Numbeo is kind enough to report their Cost of Living Index for countries of the world so we can take a look.
- Copy and paste into DataDesk.
- The column heads will need tweaking: start your copy with the data.
- Then when you paste the data into DD use the Prompt for Each Variable Name option to name the variables. You can leave out “Index” in the names; it doesn’t add much. And pick short names like COL for Cost of Living.
We can take a quick look:
Let’s make a rotating plot of COL, Rent, and Groceries.
Rotating it around, you can see that it is rather flat, indicating that there are not really 3 dimensions here—COL depends on the other indices.

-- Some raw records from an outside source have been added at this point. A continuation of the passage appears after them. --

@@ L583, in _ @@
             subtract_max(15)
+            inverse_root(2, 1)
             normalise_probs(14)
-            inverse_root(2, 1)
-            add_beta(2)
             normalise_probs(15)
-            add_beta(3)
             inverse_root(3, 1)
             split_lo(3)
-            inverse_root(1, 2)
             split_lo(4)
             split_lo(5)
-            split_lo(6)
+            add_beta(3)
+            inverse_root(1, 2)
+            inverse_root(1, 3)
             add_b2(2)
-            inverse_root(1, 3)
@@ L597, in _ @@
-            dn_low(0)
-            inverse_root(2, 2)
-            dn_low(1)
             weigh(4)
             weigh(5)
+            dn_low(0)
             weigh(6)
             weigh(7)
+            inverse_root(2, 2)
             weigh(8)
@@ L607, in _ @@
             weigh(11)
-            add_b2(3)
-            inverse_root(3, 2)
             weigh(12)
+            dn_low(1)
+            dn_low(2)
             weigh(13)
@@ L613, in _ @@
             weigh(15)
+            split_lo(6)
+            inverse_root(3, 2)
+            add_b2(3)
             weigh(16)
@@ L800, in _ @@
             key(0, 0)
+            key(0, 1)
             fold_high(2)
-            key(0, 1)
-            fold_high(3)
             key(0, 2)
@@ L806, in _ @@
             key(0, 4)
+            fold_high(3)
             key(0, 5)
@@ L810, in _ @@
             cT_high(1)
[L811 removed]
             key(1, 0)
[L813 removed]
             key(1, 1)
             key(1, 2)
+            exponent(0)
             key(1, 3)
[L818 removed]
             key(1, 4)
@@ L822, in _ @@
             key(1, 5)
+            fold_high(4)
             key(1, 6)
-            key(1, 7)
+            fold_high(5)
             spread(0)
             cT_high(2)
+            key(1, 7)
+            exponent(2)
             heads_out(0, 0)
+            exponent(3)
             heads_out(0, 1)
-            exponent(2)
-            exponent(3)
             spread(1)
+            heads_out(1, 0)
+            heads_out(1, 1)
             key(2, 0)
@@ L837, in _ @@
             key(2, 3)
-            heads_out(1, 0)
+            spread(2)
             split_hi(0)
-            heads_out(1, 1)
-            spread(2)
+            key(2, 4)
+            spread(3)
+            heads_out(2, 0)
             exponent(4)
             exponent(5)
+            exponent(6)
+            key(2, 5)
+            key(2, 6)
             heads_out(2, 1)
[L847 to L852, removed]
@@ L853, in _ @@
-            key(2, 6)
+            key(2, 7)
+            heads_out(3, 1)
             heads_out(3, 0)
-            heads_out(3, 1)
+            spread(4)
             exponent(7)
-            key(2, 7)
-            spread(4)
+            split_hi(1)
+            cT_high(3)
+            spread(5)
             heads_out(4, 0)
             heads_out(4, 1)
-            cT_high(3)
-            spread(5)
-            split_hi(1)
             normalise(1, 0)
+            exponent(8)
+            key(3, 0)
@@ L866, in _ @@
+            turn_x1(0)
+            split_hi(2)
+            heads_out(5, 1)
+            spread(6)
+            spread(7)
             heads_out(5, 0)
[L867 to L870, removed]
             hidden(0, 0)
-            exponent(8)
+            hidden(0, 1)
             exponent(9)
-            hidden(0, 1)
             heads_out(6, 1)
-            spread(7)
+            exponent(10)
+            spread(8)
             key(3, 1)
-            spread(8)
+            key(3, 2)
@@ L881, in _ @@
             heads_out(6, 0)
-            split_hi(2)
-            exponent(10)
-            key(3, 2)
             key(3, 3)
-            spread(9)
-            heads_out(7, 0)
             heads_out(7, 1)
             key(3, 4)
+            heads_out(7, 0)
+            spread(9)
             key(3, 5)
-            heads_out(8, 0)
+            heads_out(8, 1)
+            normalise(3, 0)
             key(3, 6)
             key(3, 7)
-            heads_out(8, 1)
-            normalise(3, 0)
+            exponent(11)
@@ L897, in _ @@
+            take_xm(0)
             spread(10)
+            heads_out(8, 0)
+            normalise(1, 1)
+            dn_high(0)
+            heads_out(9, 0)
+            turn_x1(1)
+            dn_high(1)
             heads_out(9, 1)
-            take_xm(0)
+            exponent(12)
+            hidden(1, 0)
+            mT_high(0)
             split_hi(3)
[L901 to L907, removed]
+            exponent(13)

Also, notice one country sticking out (I’ve marked it with a red X)
Identify it. (Be sure the Countries variable is open and just click with the ? tool)
Jersey? I don’t think I know that country.
But I can look it up. With that point selected, choose Special > Web Search Query.
Data desk passes the name “Jersey” to Google (or your choice of search engines)
Oh, that Jersey
If we want to make a regression model, we’d best check the distributions of the variables.
Make a histogram (click the histogram button in the toolbar)
Then drag in each variable in turn; a quick way to look through them
For example:
They are all skewed right—no surprise for data on 139 countries
Re-expression by logs should help.
Select all the data icons and press the “L” key – that’s a shortcut for taking logs.
If you like menus better, the command is Manip > Transform > Log(y)
Click the Regression button in the toolbar.
Drag LCOL in as the response variable and the other variables (except COL + Rent, of course) as predictors.
Of course, we then plot the residuals (the command is in the global hyperview in the title bar)
I like externally studentized residuals for multiple regressions – a topic for later.
But any residual plot will do here.
I’ve colored the outlier red. Identify the outlier using the ? tool. Be sure to open the Country variable first.
The outlier is Ethiopia.
I suspect the data for Ethiopia may not be all that reliable. Let’s set it aside.
The easiest and most honest way to do that is to make an indicator variable for Ethiopia:
Select the point (use the hand pointer tool)
Modify > Selection > Record as Indicators
Will make a variable named “Ethiopia” (You do still have the Country variable open, right?) that is 1 for Ethiopia and 0 for all others.
Drag this variable into the regression table and drop it there.
The large t-ratio (6.99) and significant p-value are a test of whether Ethiopia was an outlier, re-assuring us that it should be set aside.
Now our attention is drawn to the high p-value for LLPp—Log local purchasing power.
Let’s look at a partial regression plot to see what’s going on.
Click on the coefficient to drop down a hyperview menu and choose Partial Regression plot of LLPp.
There is an outlier. I’ve colored it Green. Identify it and see that it is Cuba.
Why is it an outlier? Well, we could make a parallel coordinate plot for the predictors:
Jersey is still colored red; we can see that it’s the cost of Groceries there that sticks out. Cuba, still colored green, has a very low Local Purchasing Power.
We could make an indicator for Cuba and add it to the model, or we could just omit LLPP from the model. The partial regression plot suggests it really isn’t contributing much. And, in fact, the R2 doesn’t change when we omit it:
The residual plot now looks reasonable.
We could do more, but this is a good place to stop.